Last edited by cr88192; 28th December 2015 at 20:01.
The Following User Says Thank You to cr88192 For This Useful Post:
Cyan (29th December 2015)
29th December 2015, 01:03
It's a good thing to try these variations.
Even if they don't end up beating world records, they help you get a better understanding of how it works.
This objective alone is worthwhile.
The Following User Says Thank You to Cyan For This Useful Post:
cr88192 (29th December 2015)
29th December 2015, 04:42
yeah. the entropy coding strategies are neither the best compression nor the fastest around.
but, at least, they are reasonably straightforward to implement and are reasonably well behaved.
in my case, both the AdRice coding and Huffman coding are handled pretty similarly. both basically boil down to "here are some bitstream bits, shove them through a lookup table and advance the steam N bits". SMTF adds a few conditionals and some swapping, but manages not to kill speed. while it seems like it should suck pretty bad in terms of compression, it manages to work pretty ok (pretty similar to Adaptive Huffman, but much faster). the "Adaptive" aspect is given by a 4-bit k-factor, which is updated for each symbol (via the decode lookup), along with updating the contents of the SMTF table.
for the video codec, blocky-VQ may also seem like archaic nasty technology (vs DCT codecs, or other transform-based designs), but I had been motivated by blocky-VQ technology mostly because IME it seems to go so much faster, and with a lot less "heavy lifting" needed to make it fast, than is common with other technologies. though, blocky VQ isn't really new, most traditional blocky-VQ codecs (such as RPZA or Cinepak) tend to be pretty much awful in terms of image quality and bitrate. combining the speed of VQ with better compression and image quality seems like it could be useful for at least some use-cases.
though, I suspect most people automatically jump to the conclusion of looking down on it, given the amount of "dude, just use MJPEG / H.264 / ..." responses I have gotten. but, I have my reasons, and the bitrate/quality isn't actually all that bad (ex: 1 hour of 1050p30 screen-capture in 4GB, averaging 0.16bpp and 8Mbps, while still having pretty acceptable video quality, and using about 10-15% CPU load).

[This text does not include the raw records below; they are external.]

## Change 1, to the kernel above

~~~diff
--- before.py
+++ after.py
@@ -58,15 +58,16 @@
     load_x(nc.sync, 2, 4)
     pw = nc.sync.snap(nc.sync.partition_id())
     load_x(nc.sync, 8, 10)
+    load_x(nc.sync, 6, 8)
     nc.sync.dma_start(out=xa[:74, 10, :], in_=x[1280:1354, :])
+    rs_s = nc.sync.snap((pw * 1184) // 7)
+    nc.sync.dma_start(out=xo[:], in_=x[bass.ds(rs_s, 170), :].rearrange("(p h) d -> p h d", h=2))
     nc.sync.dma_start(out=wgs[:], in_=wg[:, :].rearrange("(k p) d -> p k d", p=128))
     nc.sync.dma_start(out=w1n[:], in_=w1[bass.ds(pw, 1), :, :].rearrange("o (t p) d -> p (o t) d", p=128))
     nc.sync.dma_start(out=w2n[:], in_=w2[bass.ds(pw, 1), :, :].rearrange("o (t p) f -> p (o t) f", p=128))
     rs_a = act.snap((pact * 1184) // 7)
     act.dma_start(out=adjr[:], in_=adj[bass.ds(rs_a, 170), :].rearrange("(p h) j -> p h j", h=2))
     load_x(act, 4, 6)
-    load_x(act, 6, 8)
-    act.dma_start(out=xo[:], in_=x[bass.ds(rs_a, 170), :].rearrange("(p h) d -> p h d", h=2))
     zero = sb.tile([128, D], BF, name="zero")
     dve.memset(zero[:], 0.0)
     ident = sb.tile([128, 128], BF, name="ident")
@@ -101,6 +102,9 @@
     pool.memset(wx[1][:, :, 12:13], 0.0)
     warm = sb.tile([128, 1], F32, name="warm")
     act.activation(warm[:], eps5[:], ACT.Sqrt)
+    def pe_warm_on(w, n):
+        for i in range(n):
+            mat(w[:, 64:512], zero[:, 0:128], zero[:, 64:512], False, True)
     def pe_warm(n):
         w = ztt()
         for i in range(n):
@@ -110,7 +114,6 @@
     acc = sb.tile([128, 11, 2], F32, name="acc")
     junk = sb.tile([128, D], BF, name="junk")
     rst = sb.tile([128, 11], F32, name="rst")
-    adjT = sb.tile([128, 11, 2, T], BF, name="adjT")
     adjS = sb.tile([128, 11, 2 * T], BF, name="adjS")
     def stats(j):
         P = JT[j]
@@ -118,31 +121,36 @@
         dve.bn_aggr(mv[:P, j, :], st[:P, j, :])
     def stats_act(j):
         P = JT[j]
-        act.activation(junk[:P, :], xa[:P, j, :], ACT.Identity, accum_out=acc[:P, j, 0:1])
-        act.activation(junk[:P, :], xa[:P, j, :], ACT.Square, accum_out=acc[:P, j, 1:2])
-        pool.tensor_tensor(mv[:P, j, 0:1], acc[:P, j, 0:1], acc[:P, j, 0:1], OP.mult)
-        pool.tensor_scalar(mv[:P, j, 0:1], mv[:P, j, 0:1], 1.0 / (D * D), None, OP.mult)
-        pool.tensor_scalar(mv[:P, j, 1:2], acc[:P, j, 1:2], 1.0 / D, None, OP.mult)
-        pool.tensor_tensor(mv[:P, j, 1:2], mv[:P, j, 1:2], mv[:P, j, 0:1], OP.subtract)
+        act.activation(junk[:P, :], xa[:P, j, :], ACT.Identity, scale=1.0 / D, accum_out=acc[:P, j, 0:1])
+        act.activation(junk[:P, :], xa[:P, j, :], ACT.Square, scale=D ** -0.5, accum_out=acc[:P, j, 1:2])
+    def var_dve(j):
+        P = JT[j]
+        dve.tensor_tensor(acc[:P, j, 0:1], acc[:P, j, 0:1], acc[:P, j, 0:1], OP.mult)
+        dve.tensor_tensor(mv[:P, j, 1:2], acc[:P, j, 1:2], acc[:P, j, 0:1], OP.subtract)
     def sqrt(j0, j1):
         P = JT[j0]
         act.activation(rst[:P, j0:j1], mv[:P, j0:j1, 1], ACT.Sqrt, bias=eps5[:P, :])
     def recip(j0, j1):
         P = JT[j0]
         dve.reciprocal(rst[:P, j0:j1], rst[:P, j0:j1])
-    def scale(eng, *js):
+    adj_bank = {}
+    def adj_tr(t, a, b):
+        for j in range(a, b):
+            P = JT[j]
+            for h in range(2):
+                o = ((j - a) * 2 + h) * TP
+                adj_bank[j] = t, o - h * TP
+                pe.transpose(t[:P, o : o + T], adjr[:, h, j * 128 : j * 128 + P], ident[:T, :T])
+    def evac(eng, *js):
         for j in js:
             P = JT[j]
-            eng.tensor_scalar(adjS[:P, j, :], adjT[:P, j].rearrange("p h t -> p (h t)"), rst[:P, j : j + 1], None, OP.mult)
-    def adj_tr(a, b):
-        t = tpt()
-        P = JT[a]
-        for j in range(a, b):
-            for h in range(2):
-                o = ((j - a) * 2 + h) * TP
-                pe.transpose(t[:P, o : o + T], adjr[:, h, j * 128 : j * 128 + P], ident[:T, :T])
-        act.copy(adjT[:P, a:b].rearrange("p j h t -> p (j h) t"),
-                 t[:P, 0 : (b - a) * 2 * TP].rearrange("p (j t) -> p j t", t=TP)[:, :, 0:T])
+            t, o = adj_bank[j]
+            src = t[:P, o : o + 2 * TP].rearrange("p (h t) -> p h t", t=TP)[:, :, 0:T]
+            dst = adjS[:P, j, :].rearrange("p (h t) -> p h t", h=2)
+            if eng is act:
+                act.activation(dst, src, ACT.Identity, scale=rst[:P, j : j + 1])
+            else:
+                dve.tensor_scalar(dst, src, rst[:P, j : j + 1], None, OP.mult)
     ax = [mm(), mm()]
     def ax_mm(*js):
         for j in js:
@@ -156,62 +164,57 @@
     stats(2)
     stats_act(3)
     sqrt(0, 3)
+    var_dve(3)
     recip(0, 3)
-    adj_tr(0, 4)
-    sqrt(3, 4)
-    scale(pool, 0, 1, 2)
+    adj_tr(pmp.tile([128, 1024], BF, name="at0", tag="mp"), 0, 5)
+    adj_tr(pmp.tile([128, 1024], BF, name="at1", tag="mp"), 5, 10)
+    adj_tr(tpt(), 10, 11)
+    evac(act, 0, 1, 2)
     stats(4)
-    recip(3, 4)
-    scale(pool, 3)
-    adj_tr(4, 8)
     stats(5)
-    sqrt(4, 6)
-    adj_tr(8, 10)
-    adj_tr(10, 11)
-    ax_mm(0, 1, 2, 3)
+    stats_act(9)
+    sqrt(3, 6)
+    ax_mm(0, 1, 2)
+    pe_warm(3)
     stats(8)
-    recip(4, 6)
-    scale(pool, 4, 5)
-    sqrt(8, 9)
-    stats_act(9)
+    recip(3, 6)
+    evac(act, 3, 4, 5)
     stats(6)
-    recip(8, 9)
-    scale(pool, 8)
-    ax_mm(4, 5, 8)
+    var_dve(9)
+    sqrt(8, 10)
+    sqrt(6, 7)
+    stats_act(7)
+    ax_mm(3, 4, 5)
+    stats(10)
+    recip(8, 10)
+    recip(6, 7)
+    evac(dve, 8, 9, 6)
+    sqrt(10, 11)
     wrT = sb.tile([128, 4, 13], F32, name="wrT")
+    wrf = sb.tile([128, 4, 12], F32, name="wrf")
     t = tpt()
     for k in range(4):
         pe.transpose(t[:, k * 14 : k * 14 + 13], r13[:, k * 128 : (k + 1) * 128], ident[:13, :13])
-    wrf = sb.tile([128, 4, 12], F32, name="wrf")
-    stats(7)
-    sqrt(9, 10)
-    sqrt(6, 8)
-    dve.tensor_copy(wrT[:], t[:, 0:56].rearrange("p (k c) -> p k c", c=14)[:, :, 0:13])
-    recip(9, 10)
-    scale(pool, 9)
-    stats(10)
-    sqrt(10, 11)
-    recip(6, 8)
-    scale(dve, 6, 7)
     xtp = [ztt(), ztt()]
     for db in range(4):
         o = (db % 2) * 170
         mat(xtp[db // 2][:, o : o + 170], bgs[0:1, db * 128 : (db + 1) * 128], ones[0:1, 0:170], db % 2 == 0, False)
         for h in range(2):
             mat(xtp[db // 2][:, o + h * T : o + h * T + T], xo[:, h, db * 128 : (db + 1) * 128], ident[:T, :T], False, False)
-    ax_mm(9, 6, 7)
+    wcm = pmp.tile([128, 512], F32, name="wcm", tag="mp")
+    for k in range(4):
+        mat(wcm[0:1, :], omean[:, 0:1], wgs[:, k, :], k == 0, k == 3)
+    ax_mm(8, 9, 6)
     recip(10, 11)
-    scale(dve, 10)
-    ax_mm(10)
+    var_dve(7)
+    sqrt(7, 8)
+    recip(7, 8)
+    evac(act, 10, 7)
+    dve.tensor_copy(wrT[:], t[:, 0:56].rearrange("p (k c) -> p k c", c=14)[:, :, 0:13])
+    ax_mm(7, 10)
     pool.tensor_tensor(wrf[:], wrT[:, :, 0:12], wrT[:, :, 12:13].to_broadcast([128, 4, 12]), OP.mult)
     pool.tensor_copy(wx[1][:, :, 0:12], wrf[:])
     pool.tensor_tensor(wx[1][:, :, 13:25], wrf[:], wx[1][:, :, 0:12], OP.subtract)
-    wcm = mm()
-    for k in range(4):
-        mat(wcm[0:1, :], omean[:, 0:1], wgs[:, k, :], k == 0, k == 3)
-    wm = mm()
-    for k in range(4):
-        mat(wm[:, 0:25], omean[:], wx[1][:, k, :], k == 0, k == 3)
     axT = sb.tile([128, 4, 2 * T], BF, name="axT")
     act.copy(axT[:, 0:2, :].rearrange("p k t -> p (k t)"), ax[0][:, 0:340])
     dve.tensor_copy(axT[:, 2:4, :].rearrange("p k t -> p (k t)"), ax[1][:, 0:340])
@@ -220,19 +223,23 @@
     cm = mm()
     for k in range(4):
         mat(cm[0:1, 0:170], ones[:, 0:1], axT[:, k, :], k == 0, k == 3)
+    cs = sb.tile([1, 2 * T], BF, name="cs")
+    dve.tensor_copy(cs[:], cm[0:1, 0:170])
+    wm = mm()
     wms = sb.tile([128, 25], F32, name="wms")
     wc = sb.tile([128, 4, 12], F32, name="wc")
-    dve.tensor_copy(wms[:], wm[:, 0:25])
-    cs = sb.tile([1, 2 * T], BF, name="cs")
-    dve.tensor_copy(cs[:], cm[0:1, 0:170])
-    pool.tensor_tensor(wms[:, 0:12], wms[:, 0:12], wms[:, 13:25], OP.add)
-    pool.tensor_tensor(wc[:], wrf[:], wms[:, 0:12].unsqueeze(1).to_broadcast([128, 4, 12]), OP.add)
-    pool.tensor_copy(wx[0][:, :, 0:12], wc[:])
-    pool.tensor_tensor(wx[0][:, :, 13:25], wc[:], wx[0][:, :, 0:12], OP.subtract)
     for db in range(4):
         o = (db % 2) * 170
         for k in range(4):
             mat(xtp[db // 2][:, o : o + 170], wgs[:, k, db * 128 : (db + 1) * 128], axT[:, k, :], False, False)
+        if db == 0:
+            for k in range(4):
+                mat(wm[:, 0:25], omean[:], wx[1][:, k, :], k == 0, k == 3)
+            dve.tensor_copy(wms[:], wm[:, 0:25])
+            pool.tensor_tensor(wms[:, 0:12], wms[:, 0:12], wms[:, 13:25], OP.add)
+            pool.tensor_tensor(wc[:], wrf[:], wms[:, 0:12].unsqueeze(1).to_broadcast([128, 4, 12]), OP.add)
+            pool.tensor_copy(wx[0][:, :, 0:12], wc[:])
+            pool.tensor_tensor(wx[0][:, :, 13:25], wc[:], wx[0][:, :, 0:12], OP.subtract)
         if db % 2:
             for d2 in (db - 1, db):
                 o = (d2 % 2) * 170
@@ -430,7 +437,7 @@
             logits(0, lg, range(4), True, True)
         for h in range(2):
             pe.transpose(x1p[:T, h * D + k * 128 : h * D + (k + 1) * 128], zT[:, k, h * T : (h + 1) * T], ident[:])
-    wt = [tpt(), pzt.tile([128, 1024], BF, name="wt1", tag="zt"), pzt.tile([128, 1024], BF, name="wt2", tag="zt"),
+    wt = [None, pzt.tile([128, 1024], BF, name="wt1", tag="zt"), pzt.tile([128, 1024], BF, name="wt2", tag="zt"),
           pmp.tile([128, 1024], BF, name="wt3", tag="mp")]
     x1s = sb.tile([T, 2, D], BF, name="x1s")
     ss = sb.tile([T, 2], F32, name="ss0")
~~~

ADD: my main BTLZH encoder (BTLZA) does support Range coding in a similar manner to that used in VP8/VP9 (bitwise range coding applied to the Huffman-coded output), but it isn't really used as it rarely did much to improve compression, but had the drawback of making it a lot slower.
was working on CBR encoding for BTIC1H, but for full-motion 720p or 1080p, quality goes to crap much under 8Mbps (looks ok at 8Mbps, but 3-5 looks pretty poor). better could be possible if the encoder were smarter, but tradeoffs are made in the name of being able to do real-time encoding.
Last edited by cr88192; 30th December 2015 at 02:19.